Essentially, O-type stars may show strong x-ray emission due to radial shocks in their stellar winds. In general, the winds are isotropic, and so emission is assumed to be spherically symmetric neglecting rotational effects. However, certain O-type stars (e.g. NGC 1624-2) have strong magnetic fields; this means that outflows are channeled into rather narrow beams within a few stellar radii, which eventually spread out.

X-ray emission is characterized by a parameter $X_{T_x}$ $$X_{T_x}\equiv\rho^2\exp(-T_x/T)$$ for density $\rho$ and temperature $T$, with a threshold temperature of $T_x$. Simulations place most of the emissions in a rather narrow spot near the star, because while there are indeed high temperatures experienced all along a beam extending outward from the star, the density quickly falls off, as shown in Figure 4:

enter image description here
From left to right: Logarithmic density, logarithmic temperature, and x-ray emission.

Why does the density drop off so quickly?

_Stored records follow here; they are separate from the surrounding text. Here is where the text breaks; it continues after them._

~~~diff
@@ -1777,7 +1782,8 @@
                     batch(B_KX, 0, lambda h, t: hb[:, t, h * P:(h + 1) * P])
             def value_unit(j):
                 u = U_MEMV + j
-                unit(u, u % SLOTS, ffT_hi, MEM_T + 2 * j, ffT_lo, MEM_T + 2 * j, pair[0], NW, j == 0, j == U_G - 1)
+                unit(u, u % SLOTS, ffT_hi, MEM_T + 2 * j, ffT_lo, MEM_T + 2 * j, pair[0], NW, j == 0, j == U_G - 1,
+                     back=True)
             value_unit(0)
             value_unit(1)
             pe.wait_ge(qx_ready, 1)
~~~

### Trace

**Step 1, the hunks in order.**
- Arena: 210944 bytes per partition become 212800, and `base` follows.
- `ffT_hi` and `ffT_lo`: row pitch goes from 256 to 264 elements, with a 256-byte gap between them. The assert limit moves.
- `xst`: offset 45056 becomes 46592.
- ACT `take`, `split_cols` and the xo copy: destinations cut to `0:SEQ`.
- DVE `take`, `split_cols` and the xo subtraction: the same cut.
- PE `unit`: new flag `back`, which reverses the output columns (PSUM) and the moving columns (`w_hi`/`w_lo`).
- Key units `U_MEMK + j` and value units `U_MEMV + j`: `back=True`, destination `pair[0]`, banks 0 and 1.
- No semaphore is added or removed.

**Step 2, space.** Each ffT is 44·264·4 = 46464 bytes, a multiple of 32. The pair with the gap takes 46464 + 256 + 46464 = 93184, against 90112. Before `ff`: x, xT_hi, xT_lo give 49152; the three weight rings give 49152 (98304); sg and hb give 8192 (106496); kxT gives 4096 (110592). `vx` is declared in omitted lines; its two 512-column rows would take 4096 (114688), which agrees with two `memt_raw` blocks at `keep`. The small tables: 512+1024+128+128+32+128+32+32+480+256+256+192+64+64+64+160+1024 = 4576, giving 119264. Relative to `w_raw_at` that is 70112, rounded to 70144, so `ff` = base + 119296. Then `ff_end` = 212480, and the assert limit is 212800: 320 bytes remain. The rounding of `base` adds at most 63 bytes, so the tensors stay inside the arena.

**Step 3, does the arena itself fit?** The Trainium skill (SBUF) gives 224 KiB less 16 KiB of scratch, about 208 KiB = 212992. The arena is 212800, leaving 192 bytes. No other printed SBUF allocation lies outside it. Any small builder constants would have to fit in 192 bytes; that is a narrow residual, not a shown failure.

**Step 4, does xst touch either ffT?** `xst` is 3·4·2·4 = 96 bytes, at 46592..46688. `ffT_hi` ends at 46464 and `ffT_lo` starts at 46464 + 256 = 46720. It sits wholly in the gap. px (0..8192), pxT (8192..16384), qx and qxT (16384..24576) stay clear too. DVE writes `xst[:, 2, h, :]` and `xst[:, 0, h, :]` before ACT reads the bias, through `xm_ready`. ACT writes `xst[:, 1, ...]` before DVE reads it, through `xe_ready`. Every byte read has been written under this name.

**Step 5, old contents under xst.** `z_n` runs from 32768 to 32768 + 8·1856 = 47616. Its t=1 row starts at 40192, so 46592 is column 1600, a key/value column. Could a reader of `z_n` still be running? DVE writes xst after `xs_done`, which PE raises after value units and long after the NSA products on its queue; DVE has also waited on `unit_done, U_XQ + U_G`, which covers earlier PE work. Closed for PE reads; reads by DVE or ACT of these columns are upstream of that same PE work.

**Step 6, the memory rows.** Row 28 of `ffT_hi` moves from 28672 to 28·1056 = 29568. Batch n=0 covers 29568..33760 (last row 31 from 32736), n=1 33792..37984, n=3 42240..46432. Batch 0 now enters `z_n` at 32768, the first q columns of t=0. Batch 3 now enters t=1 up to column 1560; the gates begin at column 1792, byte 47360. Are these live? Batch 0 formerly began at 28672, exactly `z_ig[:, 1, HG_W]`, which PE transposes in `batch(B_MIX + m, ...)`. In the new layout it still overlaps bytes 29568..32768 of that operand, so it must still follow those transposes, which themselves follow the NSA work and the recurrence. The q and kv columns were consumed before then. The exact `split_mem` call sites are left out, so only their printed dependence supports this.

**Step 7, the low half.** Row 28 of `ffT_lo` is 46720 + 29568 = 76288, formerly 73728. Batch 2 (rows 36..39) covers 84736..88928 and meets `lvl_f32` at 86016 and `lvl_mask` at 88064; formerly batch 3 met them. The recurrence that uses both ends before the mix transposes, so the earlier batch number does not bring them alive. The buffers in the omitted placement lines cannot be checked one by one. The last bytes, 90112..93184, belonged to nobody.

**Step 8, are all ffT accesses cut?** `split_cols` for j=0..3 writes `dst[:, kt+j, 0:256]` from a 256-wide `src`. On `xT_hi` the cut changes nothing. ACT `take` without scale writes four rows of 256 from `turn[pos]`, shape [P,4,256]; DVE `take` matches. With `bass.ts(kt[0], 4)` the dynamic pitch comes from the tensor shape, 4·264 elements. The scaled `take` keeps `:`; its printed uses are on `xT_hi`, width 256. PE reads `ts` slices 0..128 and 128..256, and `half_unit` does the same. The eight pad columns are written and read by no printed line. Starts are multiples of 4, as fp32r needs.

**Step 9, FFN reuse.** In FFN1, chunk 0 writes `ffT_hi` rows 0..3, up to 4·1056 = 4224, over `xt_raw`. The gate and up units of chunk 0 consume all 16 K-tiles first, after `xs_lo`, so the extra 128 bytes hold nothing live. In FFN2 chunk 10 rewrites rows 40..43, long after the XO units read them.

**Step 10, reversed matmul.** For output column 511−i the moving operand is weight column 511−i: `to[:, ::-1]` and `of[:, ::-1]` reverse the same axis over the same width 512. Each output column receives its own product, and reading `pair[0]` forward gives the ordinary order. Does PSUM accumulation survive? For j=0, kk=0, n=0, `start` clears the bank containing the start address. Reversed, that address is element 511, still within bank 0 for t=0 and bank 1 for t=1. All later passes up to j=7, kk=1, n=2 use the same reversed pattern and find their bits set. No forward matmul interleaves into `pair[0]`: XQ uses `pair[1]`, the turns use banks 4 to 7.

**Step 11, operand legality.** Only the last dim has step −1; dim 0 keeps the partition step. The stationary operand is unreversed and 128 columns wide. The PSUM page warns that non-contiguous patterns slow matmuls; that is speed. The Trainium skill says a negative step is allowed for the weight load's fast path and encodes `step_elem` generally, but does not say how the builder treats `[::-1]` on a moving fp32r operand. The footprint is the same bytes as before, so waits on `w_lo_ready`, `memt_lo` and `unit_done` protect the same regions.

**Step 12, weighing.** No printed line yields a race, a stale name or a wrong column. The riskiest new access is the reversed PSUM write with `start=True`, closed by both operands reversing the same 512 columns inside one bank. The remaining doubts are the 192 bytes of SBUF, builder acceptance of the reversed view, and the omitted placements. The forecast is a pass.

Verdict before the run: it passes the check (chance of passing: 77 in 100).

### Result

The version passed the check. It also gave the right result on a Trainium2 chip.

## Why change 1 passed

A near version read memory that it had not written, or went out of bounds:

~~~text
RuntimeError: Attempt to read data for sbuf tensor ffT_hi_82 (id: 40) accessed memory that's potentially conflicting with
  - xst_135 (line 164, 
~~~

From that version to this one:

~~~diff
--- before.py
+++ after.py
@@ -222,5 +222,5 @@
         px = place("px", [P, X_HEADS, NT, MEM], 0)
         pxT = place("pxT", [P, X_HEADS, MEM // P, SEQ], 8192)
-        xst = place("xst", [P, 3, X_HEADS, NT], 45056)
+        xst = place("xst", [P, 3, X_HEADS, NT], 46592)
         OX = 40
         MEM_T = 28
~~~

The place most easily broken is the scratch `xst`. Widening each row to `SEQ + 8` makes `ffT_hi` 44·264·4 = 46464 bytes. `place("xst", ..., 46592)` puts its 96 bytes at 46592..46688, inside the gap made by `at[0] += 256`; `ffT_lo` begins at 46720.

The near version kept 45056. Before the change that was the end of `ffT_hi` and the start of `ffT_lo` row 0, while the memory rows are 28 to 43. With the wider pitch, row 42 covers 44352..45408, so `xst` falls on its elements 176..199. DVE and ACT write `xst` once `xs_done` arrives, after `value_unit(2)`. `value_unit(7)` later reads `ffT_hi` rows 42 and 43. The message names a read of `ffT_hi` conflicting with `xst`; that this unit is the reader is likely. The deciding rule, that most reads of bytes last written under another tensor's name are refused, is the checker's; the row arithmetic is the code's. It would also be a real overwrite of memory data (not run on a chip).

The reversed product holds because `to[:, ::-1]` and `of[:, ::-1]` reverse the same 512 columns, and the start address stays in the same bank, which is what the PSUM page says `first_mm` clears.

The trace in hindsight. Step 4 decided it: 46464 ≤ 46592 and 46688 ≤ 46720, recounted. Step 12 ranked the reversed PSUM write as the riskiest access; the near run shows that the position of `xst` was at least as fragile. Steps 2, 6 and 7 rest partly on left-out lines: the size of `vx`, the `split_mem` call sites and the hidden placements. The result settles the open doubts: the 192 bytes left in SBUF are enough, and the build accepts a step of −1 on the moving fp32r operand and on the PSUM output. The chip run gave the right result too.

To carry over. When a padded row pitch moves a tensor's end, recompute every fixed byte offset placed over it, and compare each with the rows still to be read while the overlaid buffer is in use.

I would expect that the channeling of more of the wind into a small beam would lead to a rather steady radial density profile along it, as is the case with the temperature graph.


This is unrelated to the question, but I'll add that the temperature isn't really constant. 1D and 2D simulations of spherically symmetric show varying behavior due to repeated shocks inside the wind, and I would expect the same to be true here.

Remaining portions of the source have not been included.